** EXERCISE AIM **
For the listing below, return the line containing "333.4 us (14%) |", the line containing "- The forecast's", and all lines in between, exactly as written and nothing else.
#### MATERIAL TO PROCESS
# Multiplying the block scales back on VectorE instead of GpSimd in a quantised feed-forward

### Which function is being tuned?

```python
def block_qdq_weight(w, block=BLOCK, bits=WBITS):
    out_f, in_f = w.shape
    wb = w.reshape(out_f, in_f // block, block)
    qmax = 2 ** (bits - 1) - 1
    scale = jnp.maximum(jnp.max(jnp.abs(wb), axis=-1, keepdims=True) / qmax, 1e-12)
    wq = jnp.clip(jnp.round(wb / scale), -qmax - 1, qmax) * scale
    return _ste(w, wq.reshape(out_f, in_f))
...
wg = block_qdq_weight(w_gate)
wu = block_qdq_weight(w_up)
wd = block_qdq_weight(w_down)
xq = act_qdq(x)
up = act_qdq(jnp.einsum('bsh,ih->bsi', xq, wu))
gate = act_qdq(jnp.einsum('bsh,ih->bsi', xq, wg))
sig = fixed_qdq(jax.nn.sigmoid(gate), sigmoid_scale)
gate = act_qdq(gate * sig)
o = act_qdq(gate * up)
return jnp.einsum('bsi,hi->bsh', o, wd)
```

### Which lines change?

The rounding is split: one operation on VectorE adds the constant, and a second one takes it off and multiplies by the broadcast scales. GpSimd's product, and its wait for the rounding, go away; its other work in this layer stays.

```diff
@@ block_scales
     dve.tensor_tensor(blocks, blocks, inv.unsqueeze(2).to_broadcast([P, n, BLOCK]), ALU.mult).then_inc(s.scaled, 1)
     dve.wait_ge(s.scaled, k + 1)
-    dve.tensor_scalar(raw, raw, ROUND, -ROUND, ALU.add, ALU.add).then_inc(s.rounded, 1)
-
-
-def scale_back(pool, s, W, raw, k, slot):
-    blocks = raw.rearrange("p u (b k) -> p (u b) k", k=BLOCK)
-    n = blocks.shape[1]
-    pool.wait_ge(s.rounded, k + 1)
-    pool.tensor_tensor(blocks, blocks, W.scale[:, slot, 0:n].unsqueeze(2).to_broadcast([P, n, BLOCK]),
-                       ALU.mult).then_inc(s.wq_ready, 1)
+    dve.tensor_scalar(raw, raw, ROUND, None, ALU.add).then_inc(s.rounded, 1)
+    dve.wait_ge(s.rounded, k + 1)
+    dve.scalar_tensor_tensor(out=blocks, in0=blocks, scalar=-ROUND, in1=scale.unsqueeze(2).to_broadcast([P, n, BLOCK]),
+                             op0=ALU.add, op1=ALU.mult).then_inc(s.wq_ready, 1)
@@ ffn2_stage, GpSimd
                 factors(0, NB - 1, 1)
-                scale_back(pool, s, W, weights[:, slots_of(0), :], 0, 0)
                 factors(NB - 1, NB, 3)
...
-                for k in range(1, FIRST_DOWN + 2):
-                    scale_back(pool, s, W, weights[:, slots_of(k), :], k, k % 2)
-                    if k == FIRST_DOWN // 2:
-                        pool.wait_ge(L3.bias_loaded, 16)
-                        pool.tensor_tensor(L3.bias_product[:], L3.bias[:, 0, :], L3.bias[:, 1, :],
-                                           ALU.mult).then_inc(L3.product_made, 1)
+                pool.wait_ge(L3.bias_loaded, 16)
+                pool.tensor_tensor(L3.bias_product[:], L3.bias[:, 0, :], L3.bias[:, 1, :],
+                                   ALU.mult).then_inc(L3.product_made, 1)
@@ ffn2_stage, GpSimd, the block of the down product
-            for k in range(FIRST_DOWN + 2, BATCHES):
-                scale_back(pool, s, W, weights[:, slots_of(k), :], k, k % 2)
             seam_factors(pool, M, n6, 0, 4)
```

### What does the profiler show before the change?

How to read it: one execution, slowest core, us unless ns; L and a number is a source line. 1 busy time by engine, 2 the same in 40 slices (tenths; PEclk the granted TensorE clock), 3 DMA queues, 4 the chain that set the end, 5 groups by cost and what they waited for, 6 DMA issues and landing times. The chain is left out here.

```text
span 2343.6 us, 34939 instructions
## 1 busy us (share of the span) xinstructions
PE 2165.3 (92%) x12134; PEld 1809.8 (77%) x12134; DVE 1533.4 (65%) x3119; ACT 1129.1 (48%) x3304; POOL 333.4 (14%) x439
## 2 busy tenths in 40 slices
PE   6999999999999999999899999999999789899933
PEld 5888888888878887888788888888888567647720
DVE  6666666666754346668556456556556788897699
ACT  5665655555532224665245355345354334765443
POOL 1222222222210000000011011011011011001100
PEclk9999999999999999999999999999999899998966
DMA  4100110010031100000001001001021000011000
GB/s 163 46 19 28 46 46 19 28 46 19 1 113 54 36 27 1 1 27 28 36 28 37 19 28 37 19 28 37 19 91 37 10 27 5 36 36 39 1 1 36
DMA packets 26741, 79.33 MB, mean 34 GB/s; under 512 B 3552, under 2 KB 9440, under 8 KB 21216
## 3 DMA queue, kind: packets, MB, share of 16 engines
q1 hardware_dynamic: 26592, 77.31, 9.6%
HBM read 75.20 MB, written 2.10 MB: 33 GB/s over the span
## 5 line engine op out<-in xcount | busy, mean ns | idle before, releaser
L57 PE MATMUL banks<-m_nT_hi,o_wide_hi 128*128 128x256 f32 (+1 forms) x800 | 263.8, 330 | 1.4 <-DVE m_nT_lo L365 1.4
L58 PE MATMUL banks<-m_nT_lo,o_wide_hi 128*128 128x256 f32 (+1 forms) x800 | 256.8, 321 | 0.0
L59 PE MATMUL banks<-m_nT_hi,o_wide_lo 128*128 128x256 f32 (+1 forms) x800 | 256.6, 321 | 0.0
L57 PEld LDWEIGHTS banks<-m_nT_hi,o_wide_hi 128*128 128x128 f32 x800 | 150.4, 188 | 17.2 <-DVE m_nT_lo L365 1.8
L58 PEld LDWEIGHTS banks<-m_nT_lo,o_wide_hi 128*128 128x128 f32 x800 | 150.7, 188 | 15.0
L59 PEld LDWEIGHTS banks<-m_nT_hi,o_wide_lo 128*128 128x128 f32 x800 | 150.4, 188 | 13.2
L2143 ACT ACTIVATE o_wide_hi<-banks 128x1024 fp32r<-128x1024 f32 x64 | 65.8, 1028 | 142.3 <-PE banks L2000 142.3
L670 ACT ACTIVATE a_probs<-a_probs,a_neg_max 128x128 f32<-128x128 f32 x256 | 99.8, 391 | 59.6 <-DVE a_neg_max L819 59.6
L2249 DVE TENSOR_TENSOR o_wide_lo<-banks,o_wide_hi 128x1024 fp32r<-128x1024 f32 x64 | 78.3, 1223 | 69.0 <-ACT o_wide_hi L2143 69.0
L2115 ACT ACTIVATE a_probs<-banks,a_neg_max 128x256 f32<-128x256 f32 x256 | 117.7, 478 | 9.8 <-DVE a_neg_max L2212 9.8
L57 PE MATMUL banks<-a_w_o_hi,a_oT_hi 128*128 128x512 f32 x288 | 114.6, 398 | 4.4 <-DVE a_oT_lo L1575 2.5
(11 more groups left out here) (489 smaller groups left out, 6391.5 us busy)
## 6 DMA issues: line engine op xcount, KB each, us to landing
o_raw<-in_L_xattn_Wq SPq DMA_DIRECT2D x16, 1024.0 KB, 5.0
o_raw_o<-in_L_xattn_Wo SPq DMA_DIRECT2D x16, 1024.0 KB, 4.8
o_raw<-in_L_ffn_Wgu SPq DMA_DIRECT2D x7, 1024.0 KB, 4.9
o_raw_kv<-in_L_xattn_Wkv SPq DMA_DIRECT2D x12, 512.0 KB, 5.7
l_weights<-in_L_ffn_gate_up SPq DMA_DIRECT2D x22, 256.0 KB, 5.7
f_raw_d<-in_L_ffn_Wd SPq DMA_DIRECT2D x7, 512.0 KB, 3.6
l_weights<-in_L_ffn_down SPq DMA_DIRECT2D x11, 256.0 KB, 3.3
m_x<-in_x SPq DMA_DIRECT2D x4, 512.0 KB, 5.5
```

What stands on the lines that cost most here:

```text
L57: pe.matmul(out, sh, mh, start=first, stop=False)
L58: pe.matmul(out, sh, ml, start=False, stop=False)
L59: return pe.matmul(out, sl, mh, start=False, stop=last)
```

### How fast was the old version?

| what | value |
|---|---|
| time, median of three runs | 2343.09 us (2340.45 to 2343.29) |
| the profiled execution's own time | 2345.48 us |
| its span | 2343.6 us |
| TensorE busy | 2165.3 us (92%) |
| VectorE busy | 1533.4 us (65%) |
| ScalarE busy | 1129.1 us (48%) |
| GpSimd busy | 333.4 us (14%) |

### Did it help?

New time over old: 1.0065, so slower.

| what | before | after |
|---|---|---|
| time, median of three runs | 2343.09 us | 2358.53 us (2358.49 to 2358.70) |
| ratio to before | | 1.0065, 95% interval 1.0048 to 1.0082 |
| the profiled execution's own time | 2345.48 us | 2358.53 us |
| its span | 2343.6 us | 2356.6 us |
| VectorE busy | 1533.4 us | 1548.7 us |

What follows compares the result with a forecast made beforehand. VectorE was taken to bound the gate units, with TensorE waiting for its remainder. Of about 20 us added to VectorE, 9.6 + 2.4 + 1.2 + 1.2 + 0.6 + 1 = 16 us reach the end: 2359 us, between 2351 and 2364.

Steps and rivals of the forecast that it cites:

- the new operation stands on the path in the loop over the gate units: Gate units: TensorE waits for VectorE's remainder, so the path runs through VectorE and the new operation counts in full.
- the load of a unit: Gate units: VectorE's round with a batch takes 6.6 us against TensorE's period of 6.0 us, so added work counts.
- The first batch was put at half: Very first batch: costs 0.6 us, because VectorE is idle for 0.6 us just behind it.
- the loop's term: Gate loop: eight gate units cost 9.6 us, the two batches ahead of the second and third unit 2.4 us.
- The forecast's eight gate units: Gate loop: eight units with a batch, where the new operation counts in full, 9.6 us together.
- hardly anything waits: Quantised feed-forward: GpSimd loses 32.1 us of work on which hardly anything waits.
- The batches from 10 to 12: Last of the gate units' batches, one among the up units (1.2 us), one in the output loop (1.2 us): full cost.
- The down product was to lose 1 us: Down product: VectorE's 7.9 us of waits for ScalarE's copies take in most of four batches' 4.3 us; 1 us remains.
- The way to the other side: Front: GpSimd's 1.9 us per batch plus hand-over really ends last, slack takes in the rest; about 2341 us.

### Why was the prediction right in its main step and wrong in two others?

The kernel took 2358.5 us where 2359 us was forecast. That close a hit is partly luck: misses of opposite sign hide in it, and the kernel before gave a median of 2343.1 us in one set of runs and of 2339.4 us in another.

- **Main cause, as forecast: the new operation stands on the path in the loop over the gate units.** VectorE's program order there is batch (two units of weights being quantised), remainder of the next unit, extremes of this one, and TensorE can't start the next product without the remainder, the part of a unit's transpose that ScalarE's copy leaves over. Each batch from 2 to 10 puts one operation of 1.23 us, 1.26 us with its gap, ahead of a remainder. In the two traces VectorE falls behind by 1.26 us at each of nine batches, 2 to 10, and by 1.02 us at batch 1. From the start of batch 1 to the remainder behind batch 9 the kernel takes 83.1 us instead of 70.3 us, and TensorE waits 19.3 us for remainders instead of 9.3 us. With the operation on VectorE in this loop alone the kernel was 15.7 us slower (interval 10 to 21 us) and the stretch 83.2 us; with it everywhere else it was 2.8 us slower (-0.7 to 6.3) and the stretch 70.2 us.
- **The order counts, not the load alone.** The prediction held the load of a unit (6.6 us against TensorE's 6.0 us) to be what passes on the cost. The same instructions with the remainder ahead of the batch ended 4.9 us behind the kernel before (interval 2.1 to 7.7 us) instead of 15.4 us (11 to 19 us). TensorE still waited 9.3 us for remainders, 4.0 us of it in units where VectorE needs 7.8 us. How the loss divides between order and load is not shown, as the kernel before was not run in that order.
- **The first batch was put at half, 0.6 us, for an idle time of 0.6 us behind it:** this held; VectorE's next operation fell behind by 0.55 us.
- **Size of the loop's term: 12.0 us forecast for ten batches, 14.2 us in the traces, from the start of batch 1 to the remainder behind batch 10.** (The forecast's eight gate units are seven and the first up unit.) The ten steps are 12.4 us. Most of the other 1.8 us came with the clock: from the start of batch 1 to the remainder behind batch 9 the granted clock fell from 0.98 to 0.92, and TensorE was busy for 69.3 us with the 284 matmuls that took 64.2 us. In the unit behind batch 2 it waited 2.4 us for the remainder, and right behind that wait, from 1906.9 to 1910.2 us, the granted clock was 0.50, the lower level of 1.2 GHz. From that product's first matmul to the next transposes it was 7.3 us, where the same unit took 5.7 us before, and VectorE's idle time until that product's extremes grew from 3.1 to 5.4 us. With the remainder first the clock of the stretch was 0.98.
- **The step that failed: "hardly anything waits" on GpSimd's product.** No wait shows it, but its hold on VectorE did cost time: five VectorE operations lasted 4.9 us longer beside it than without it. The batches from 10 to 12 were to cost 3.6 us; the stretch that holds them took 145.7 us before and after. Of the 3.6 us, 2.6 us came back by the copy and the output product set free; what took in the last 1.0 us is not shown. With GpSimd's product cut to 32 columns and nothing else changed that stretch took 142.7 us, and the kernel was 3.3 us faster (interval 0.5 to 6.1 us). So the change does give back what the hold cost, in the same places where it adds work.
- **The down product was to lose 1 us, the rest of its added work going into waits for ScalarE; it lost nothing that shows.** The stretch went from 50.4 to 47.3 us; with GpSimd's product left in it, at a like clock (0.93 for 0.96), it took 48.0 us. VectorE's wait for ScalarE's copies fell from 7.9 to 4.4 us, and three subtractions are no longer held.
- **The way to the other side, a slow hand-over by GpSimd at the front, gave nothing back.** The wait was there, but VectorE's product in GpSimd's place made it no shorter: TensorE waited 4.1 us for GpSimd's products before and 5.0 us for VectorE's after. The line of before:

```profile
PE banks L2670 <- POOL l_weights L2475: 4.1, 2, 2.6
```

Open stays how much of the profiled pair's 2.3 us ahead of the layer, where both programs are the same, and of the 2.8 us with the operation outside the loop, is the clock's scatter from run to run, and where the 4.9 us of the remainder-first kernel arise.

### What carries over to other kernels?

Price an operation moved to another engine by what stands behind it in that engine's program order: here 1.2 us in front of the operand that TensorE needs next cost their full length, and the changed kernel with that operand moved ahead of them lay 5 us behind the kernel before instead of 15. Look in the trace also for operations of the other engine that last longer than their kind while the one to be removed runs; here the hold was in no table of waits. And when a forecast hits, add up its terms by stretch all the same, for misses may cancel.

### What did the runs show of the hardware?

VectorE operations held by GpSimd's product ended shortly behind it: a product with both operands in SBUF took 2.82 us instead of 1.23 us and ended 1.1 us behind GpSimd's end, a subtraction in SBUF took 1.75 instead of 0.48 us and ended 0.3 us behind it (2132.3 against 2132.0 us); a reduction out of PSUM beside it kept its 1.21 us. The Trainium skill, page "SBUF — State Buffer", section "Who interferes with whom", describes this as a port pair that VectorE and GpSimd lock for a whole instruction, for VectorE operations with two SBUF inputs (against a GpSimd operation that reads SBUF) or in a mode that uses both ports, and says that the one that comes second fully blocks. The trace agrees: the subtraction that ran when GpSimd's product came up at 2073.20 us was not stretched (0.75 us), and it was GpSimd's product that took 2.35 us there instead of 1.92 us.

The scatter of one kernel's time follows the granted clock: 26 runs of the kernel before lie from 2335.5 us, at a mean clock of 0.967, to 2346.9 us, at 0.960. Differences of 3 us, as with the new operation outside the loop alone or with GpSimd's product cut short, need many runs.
########
** TASK OUTPUT **
| GpSimd busy | 333.4 us (14%) |

### Did it help?

New time over old: 1.0065, so slower.

| what | before | after |
|---|---|---|
| time, median of three runs | 2343.09 us | 2358.53 us (2358.49 to 2358.70) |
| ratio to before | | 1.0065, 95% interval 1.0048 to 1.0082 |
| the profiled execution's own time | 2345.48 us | 2358.53 us |
| its span | 2343.6 us | 2356.6 us |
| VectorE busy | 1533.4 us | 1548.7 us |

What follows compares the result with a forecast made beforehand. VectorE was taken to bound the gate units, with TensorE waiting for its remainder. Of about 20 us added to VectorE, 9.6 + 2.4 + 1.2 + 1.2 + 0.6 + 1 = 16 us reach the end: 2359 us, between 2351 and 2364.

Steps and rivals of the forecast that it cites:

- the new operation stands on the path in the loop over the gate units: Gate units: TensorE waits for VectorE's remainder, so the path runs through VectorE and the new operation counts in full.
- the load of a unit: Gate units: VectorE's round with a batch takes 6.6 us against TensorE's period of 6.0 us, so added work counts.
- The first batch was put at half: Very first batch: costs 0.6 us, because VectorE is idle for 0.6 us just behind it.
- the loop's term: Gate loop: eight gate units cost 9.6 us, the two batches ahead of the second and third unit 2.4 us.
- The forecast's eight gate units: Gate loop: eight units with a batch, where the new operation counts in full, 9.6 us together.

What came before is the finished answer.